The breach of the threshold, which was revealed in a Treasury Department report, comes when historical­ly low interest rates are being replaced with higher borrowing costs as the Federal Reserve tries to combat rapid inflation. While record levels of government borrowing to fight the pandemic and finance tax cuts were once seen by some policymake­rs as affordable, those higher rates are making America’s debts more costly over time.

The new figures come as investors veer between fears of a global recession and optimism that one may be avoided. On Tuesday, markets rallied close to 3%, extending gains from Monday.

Higher rates could add $1 trillion to what the federal government spends on interest payments this decade, according to estimates from the Peter G. Peterson Foundation, which promotes deficit reduction. That is on top of the record $8.1 trillion in debt costs that the Congressio­nal Budget Office projected in May.

Expenditur­es on interest could exceed what the United States spends on national defense by 2029 if interest rates on public debt rise to be just 1 percentage point higher than what the CBO estimated over the next few years.

The Fed, which slashed rates to near-zero during the pandemic, has since begun raising them to try to tame the most rapid inflation in 40 years. Rates are now set in a range between 3% and 3.25%, and the central bank’s most recent projection­s saw them climbing to 4.6% by the end of next year — up from 3.8% in an earlier forecast.

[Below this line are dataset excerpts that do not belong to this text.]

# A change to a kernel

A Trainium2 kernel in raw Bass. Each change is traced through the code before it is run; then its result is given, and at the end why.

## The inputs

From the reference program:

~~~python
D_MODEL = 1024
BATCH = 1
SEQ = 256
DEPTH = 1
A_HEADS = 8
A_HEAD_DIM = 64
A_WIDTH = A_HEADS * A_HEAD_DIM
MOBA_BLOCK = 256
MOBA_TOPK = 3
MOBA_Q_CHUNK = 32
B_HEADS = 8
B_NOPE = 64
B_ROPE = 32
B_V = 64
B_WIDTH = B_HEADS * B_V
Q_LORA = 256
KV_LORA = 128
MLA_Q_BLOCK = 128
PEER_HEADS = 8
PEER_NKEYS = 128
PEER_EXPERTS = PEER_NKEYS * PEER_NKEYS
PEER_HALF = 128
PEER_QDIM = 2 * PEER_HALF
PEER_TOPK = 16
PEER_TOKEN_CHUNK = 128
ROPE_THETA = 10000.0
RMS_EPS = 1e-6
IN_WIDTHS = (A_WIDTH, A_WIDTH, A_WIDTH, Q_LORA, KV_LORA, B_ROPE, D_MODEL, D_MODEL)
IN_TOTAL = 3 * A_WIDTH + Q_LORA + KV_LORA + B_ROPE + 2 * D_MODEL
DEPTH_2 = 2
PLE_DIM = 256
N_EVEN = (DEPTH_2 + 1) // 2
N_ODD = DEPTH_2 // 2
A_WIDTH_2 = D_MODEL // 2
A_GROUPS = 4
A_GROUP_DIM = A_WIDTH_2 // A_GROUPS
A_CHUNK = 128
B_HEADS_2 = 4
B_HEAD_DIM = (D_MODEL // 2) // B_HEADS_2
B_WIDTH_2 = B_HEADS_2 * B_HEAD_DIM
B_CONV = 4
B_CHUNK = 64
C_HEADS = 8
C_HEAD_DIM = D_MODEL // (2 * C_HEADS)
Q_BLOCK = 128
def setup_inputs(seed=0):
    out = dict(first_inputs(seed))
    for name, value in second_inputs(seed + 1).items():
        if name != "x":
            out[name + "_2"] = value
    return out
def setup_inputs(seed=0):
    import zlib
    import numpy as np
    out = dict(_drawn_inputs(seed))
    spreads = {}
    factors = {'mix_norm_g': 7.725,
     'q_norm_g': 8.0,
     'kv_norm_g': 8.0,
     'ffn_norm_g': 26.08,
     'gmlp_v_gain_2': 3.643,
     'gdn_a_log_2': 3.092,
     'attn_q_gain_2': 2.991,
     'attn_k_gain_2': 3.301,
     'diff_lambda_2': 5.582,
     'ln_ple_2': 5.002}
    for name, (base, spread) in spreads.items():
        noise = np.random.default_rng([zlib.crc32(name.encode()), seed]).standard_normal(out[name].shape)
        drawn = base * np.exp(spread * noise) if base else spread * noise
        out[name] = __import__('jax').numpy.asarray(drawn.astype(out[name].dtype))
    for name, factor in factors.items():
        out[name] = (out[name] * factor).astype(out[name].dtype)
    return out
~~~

The Committee for a Responsibl­e Federal Budget estimates that President Joe Biden’s policies have added nearly $5 trillion to deficits since he took office. That projection includes Biden’s signature $ 1.9 trillion economic stimulus bill, a variety of new congressio­nally approved spending initiative­s and a student loan debt forgivenes­s plan that is expected to cost taxpayers nearly $400 billion over 30 years.

White House budget officials estimated in August that the deficit would be just over $1 trillion for the 2022 fiscal year, which was nearly $400 billion less than they had originally forecast. Biden says those numbers are the product of his policies to stoke economic growth, like the American Rescue Plan.

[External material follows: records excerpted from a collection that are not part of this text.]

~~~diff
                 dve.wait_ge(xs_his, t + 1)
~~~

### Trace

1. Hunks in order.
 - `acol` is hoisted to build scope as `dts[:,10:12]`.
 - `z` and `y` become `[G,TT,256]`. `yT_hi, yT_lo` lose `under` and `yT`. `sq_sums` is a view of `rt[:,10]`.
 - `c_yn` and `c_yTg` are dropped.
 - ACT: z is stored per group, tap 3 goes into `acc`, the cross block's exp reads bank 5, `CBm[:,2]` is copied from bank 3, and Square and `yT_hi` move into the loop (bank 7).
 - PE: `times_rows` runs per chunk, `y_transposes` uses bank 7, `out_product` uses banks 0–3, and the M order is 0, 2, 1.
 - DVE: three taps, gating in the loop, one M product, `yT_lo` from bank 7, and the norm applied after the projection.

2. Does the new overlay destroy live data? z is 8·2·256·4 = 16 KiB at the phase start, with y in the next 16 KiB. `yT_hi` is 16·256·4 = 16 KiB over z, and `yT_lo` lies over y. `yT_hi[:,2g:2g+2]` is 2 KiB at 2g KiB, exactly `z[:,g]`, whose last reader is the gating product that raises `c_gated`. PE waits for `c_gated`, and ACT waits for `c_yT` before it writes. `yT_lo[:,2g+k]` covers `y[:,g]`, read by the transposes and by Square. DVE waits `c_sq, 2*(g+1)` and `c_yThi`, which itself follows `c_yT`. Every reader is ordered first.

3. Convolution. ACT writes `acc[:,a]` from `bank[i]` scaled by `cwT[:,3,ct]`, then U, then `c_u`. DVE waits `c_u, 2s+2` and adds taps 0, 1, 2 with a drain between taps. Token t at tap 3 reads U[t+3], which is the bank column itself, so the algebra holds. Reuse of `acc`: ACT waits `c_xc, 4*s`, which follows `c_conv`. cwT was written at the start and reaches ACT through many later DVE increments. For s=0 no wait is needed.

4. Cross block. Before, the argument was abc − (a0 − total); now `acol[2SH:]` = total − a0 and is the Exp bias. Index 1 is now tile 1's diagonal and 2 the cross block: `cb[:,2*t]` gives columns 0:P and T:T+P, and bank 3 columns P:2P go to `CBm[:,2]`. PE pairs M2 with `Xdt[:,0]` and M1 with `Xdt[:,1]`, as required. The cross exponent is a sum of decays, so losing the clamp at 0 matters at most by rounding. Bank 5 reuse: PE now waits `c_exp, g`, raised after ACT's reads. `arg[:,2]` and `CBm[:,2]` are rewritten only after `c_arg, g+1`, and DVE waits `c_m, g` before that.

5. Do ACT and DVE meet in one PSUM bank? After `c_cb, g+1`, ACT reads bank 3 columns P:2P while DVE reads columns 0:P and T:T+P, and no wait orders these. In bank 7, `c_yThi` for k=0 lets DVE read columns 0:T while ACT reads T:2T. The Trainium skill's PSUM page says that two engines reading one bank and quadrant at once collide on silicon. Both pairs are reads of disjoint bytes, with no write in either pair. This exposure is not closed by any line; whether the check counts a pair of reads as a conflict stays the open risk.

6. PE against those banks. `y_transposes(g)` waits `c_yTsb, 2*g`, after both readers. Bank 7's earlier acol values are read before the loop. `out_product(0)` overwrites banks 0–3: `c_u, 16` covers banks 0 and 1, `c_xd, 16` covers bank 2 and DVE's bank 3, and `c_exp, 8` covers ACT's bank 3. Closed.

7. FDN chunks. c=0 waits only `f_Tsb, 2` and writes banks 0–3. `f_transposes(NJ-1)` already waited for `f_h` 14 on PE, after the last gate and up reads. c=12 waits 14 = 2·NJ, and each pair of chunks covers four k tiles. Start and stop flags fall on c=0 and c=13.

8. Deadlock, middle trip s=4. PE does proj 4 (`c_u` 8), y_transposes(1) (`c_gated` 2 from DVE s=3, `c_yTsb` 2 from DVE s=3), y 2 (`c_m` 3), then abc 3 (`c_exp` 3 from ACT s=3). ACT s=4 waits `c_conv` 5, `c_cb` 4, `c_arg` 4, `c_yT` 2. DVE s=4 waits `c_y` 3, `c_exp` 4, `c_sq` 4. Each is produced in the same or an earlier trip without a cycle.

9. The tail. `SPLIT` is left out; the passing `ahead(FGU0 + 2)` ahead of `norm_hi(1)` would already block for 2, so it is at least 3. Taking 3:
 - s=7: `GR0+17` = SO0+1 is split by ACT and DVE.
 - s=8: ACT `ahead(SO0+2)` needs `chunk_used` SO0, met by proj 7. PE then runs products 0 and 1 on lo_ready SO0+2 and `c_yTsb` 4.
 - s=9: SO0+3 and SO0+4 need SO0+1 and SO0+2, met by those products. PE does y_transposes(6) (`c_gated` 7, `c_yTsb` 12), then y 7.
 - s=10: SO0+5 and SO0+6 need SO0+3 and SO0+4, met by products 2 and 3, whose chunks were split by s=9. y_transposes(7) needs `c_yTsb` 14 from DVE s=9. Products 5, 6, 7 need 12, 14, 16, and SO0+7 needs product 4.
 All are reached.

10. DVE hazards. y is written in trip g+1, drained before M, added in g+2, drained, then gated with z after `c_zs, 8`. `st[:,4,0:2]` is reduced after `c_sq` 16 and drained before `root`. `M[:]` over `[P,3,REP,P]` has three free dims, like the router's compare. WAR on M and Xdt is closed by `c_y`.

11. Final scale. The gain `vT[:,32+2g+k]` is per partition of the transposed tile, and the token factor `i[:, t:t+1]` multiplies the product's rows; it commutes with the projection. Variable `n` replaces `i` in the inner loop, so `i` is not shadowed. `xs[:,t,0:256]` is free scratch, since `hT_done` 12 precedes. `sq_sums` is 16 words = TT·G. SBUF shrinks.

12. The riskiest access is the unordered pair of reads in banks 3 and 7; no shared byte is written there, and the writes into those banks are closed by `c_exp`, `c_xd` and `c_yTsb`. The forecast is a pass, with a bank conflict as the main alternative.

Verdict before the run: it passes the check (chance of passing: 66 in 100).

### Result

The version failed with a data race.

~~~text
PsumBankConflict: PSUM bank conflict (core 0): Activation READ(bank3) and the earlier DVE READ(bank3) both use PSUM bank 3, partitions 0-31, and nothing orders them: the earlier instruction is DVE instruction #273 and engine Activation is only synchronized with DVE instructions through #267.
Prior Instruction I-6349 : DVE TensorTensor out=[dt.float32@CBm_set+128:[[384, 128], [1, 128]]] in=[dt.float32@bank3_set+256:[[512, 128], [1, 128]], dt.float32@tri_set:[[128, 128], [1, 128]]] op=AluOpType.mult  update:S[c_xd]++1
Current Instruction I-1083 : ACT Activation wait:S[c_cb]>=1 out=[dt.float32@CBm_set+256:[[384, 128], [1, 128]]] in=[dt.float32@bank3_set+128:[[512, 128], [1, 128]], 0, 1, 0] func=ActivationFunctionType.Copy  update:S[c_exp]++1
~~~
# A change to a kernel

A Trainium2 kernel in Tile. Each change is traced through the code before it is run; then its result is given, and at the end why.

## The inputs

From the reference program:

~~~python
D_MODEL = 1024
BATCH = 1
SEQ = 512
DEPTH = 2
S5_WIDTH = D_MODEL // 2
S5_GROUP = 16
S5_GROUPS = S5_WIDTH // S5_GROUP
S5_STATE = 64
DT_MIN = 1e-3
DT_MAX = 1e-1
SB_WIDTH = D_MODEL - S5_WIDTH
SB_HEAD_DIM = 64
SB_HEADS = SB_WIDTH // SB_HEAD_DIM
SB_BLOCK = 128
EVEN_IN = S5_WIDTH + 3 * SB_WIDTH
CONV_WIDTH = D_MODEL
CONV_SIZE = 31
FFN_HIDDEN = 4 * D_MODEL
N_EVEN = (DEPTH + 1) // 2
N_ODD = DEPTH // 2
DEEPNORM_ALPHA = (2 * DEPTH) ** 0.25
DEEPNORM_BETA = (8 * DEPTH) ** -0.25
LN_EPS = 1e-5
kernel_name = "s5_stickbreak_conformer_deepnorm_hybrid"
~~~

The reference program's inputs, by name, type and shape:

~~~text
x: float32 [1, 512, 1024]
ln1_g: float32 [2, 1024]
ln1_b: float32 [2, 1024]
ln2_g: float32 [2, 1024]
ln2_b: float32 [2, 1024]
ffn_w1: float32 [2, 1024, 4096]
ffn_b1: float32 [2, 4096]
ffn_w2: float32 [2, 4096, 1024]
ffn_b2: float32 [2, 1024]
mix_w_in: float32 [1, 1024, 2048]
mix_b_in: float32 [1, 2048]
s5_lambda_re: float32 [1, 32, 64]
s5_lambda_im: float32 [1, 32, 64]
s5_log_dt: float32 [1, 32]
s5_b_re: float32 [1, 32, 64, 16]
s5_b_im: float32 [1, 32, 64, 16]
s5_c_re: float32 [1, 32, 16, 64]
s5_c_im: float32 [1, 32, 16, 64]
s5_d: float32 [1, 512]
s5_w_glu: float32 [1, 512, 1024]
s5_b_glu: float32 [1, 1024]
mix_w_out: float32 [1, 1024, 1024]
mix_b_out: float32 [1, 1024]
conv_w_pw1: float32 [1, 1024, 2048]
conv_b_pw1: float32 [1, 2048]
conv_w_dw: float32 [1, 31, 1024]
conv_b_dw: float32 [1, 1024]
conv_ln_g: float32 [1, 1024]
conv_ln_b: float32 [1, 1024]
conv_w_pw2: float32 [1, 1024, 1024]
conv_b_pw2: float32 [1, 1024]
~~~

“We brought down the deficit $350 billion the first year and nearly $1.5 trillion this year,” Biden told a Democratic National Committee event in Washington last month.

Much of the deficit reduction Biden is championin­g reflects the fact that he and former President Donald Trump signed laws that borrowed heavily in order to mitigate the damage of the pandemic recession. The deficit has fallen in large part because policymake­rs did not pass another large round of pandemic aid this year.

Biden’s budget office now expects the deficit to rise higher than previously expected over the next three years, largely because of higher interest costs as a result of rising rates. In recent weeks, borrowing costs have climbed even higher than the White House expected.

In recent weeks, administra­tion officials have walked a thin line on deficits. They have championed deficit-cutting moves — like the climate, health care and tax bill Biden signed into law in August — as necessary complement­s to the Fed’s efforts to bring down inflation by raising interest rates.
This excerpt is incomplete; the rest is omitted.